Grounded in first-hand experience from both OEM and manufacturing perspectives, this panel will focus on what works, what fails, and how MedTech teams can take a more structured, strategic approach to advancing automation and building scalable manufacturing systems. The conversation examines this gap through the lens of manufacturing maturity, with insights from Teleflex and Vantedge Medical on how systems evolve from isolated automation to connected, data-driven operations.
Panelists will share real-world lessons from implementation, including how OEM teams align internal stakeholders across engineering, operations, and commercial functions while coordinating with manufacturing partners. Topics will include system integration, data utilization, and the operational and organizational barriers that often slow progress.
A key focus will be on how automation strategies are developed and sustained over time, including the role of internal teams and cross-functional alignment in driving business outcomes. Drawing on experience supporting surgical business units, the discussion will highlight how automation decisions impact not only manufacturing performance, but also broader commercial and operational commitments.

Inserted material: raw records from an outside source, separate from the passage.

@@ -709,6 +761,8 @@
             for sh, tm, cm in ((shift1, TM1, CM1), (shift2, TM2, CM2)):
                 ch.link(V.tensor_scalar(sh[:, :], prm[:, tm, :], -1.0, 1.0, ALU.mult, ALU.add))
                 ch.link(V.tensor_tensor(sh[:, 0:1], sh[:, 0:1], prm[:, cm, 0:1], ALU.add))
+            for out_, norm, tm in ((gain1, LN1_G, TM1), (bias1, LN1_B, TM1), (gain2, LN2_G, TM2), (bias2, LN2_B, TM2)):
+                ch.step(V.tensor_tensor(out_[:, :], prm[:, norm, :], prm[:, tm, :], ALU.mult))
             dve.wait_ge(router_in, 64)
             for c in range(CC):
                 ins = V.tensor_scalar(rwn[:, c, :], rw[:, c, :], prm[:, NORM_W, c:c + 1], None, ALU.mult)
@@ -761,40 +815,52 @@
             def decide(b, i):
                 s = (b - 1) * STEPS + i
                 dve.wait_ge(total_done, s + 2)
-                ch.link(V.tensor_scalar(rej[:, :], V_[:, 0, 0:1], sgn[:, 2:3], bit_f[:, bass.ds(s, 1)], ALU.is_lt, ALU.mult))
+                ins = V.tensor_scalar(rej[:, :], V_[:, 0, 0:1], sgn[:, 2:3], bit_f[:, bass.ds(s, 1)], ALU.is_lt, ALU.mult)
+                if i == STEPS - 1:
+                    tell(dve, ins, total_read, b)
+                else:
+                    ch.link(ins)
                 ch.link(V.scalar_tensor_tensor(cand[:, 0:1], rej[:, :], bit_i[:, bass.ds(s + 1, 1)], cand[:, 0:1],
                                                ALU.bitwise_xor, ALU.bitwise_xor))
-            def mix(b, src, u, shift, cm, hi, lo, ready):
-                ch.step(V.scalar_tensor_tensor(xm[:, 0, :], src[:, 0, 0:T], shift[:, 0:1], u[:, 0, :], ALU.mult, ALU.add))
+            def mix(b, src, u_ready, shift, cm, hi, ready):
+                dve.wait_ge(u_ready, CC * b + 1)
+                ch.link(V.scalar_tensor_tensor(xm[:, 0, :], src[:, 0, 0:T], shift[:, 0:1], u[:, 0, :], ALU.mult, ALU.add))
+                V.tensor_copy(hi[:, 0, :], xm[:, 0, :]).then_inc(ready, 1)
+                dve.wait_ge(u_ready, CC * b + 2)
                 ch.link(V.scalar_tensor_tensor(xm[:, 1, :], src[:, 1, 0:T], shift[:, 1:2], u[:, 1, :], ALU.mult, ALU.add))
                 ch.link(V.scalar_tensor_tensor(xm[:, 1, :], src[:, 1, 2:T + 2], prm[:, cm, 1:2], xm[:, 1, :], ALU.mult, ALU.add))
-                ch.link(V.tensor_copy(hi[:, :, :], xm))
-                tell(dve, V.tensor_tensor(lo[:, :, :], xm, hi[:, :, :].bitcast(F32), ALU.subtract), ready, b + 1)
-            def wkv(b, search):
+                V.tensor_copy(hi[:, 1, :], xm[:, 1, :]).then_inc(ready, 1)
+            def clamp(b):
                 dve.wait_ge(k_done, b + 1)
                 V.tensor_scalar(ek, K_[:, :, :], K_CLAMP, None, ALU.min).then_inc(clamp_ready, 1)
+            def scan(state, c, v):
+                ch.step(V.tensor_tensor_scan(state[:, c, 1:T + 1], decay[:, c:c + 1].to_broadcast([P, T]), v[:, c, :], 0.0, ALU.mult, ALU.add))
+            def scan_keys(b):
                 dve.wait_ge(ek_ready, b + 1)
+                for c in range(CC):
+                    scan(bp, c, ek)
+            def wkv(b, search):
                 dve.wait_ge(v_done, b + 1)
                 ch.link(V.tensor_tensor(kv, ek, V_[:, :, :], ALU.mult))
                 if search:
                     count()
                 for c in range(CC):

The panel will also address a critical question: when does Industry 4.0 create meaningful value, and when does it introduce unnecessary complexity? Panelists will explore how to determine when these investments are truly warranted.
3-5 Learning Objectives:
1. Understand the difference between isolated automation and integrated Industry 4.0 systems, and how that gap impacts performance and scalability
2. Evaluate manufacturing maturity levels and what defines progression from manual processes to connected, data-driven operations
3. Identify common barriers to automation success, including system fragmentation, limited data visibility, and organizational misalignment
4. Understand how early automation strategy and system design decisions influence long-term scalability, integration, and adaptability
5. Understand how OEM teams can align automation strategies with business objectives and manufacturing partners to improve outcomes across the product lifecycle.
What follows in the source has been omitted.